#### Exercise inputs
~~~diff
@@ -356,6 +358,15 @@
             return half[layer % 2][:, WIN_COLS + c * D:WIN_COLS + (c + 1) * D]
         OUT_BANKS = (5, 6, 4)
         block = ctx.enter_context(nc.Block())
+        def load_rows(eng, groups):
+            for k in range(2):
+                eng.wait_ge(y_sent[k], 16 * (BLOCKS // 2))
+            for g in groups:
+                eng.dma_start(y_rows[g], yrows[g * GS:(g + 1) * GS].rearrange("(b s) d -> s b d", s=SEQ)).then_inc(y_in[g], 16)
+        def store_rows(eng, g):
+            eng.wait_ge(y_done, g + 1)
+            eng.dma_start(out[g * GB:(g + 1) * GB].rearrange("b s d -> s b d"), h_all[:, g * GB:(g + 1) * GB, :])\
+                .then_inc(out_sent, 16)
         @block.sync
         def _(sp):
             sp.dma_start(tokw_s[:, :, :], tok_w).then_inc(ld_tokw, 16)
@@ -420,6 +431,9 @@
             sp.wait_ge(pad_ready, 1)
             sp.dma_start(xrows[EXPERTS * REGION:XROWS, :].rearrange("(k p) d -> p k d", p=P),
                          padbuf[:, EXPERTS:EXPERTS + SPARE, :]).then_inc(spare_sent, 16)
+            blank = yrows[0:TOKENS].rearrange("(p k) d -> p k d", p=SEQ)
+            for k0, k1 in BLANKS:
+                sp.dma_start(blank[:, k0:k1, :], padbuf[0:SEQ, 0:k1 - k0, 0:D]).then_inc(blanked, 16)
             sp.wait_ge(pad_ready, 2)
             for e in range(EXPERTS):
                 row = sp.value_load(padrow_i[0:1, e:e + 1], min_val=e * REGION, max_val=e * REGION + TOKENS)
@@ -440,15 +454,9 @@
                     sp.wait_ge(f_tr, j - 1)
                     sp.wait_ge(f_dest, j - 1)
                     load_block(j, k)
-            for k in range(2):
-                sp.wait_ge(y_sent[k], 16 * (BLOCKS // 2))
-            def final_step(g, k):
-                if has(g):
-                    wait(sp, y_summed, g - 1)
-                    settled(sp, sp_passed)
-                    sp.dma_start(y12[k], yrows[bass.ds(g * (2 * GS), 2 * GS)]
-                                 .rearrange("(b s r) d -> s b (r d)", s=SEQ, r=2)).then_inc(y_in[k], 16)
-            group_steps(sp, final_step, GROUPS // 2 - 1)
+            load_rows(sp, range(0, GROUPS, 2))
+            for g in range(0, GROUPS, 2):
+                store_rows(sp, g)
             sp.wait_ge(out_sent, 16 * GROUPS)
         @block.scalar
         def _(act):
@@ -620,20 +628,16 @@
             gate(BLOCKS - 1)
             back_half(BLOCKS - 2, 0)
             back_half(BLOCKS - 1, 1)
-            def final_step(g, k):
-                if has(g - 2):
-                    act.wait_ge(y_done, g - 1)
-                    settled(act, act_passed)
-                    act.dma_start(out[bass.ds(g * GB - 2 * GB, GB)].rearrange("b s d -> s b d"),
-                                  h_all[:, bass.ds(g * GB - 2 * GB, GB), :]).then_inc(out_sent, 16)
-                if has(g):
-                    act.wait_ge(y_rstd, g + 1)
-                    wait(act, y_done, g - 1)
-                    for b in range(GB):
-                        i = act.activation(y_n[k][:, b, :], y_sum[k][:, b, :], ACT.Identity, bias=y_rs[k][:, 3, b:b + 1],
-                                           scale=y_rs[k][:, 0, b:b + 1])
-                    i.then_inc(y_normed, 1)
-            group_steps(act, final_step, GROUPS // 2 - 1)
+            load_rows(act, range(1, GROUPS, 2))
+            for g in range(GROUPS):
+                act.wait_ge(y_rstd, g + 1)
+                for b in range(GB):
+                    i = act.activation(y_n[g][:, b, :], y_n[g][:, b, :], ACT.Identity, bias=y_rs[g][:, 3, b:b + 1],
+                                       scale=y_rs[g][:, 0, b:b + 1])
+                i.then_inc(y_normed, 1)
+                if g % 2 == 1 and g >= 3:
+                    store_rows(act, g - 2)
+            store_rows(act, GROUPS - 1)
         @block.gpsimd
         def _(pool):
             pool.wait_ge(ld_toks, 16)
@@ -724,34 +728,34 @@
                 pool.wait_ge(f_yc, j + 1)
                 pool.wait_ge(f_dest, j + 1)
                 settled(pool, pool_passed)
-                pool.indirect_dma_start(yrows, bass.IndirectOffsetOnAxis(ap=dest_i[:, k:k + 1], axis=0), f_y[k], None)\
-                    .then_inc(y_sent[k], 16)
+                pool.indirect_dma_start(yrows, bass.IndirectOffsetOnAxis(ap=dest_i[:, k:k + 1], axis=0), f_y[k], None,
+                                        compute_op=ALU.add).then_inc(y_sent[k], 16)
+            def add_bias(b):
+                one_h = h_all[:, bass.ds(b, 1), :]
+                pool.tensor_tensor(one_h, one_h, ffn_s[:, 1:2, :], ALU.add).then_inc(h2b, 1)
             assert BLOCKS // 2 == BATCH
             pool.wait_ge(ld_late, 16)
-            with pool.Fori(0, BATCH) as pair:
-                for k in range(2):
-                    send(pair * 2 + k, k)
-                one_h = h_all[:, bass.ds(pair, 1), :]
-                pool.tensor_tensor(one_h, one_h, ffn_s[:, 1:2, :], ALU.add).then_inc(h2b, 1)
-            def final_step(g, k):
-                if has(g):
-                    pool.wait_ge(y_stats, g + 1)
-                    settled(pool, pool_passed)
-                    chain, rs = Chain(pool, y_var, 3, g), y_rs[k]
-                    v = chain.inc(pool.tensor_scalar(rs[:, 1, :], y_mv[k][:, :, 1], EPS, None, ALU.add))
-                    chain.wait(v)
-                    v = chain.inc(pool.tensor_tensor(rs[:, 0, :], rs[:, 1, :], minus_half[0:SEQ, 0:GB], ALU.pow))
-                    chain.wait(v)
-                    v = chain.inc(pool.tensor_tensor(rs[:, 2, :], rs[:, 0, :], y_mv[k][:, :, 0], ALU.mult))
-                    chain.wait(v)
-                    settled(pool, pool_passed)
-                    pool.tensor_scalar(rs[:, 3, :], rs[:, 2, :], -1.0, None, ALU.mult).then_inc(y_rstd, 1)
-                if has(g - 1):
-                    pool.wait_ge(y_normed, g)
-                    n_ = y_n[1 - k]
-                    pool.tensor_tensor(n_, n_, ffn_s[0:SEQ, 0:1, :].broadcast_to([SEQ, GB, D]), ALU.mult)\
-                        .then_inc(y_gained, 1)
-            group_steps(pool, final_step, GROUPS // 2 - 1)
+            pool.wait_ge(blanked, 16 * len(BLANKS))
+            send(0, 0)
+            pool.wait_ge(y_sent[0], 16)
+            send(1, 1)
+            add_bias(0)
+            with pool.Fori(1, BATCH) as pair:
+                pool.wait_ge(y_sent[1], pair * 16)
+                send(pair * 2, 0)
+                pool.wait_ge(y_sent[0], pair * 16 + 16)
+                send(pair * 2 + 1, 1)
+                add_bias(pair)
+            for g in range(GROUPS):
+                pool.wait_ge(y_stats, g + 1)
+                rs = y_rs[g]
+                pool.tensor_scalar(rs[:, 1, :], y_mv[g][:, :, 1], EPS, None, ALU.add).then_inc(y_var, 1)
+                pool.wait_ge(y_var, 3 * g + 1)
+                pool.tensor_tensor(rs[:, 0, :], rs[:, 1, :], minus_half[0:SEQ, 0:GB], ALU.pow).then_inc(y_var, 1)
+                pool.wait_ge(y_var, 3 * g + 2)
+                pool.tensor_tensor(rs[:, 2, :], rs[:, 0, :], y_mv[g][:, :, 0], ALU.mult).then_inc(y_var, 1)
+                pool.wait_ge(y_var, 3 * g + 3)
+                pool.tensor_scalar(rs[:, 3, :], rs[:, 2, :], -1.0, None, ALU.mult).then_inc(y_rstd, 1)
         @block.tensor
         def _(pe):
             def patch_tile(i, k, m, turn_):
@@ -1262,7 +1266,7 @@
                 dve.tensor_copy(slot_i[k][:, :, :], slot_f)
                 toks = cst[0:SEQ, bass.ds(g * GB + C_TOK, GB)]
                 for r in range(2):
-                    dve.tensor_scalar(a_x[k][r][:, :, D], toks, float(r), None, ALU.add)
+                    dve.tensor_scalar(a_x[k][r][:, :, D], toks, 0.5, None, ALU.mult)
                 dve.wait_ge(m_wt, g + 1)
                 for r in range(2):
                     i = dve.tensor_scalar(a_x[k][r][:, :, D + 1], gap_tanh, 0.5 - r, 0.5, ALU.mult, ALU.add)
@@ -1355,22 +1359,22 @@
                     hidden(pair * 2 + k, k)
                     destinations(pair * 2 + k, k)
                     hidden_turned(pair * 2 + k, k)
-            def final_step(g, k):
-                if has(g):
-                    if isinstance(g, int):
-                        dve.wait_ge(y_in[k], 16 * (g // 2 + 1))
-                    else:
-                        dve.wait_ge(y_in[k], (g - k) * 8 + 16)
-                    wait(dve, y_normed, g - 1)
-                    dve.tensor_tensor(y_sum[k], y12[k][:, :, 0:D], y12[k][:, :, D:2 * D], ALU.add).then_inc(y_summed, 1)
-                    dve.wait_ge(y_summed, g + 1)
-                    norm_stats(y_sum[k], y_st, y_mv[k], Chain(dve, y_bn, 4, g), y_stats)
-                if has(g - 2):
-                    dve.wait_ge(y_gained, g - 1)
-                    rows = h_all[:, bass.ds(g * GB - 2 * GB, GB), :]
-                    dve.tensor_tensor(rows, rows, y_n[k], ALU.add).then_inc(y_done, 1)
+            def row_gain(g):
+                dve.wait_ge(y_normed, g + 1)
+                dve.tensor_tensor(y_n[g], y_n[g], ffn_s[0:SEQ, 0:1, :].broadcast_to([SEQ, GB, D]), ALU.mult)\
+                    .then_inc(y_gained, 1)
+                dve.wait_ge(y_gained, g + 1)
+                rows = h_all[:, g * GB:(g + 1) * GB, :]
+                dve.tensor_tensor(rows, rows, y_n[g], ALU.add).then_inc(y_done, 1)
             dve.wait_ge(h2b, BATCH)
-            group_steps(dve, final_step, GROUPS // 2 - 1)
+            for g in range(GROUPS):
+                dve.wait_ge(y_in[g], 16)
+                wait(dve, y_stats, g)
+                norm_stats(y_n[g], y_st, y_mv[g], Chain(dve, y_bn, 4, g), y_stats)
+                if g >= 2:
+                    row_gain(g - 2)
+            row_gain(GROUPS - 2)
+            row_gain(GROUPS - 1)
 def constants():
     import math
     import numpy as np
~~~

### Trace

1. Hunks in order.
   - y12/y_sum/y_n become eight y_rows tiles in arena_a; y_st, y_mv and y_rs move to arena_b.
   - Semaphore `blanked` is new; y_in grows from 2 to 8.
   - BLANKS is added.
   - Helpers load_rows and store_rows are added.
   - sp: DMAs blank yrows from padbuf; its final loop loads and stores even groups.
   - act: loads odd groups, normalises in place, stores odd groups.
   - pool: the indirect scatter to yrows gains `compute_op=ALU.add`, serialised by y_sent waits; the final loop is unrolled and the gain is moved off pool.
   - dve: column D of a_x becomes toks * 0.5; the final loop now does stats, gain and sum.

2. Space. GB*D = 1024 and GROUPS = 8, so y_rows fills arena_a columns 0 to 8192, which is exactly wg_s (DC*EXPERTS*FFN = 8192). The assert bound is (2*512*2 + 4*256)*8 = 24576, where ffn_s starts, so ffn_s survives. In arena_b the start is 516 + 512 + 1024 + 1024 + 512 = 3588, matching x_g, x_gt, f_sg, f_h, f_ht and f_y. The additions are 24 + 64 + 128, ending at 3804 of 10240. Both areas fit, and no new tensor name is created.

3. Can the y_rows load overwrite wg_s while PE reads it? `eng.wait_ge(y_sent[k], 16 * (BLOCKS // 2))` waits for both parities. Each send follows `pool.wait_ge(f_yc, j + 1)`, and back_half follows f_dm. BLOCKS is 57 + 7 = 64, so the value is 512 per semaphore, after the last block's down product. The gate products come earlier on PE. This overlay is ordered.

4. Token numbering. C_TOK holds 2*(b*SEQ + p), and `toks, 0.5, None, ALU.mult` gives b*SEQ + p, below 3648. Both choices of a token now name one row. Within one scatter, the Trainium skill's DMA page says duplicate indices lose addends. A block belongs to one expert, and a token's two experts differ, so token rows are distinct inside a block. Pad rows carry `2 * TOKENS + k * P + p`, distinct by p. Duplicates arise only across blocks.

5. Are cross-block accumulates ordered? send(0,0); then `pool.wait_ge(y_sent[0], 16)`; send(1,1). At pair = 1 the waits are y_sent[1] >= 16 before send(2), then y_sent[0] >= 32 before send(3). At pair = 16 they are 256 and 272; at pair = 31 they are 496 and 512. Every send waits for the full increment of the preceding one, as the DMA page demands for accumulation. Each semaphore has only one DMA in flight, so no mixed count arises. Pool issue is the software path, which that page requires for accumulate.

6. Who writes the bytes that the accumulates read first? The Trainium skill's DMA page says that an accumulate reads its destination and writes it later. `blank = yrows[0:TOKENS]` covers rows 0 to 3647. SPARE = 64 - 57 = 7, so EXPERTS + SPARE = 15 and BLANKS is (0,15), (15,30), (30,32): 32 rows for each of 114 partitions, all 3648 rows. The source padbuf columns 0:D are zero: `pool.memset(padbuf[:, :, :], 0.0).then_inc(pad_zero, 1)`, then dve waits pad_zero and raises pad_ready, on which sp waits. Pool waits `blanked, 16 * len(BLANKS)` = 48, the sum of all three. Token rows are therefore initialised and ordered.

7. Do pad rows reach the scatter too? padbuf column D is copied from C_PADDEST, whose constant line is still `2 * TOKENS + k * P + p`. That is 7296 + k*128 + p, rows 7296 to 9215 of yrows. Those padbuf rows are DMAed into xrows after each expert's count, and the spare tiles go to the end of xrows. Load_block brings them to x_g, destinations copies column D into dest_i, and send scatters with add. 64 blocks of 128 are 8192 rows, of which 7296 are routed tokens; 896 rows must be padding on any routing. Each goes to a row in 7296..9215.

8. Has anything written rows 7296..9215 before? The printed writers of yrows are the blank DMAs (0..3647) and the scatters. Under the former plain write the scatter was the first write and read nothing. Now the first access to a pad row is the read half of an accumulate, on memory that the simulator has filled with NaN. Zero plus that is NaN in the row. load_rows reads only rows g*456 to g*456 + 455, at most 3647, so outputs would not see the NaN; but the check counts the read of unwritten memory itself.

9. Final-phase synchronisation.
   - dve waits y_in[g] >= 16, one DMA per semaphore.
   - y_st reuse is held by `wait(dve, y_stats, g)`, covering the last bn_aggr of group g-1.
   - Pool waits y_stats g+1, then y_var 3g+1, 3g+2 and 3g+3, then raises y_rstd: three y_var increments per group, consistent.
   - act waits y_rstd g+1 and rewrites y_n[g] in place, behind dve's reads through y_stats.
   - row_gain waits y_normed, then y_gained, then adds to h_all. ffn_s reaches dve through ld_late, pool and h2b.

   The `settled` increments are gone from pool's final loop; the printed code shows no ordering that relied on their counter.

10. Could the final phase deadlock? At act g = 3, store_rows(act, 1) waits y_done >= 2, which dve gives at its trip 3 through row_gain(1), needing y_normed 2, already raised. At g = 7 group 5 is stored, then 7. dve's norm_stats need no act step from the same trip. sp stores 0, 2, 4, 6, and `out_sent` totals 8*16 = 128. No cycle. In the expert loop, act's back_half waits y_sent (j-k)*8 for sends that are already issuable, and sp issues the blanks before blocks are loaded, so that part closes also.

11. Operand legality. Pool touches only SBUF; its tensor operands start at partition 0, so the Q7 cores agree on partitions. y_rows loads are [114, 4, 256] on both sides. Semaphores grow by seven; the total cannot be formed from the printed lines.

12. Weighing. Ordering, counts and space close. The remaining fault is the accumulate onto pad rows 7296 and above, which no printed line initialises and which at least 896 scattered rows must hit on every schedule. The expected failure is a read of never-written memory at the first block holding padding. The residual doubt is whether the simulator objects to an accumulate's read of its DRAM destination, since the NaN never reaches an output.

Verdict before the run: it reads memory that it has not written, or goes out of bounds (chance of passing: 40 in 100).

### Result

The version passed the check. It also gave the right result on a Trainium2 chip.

#### What you need to do
In the records above, how many lines contain the word "increments"? Say only the number.

#### Response area
2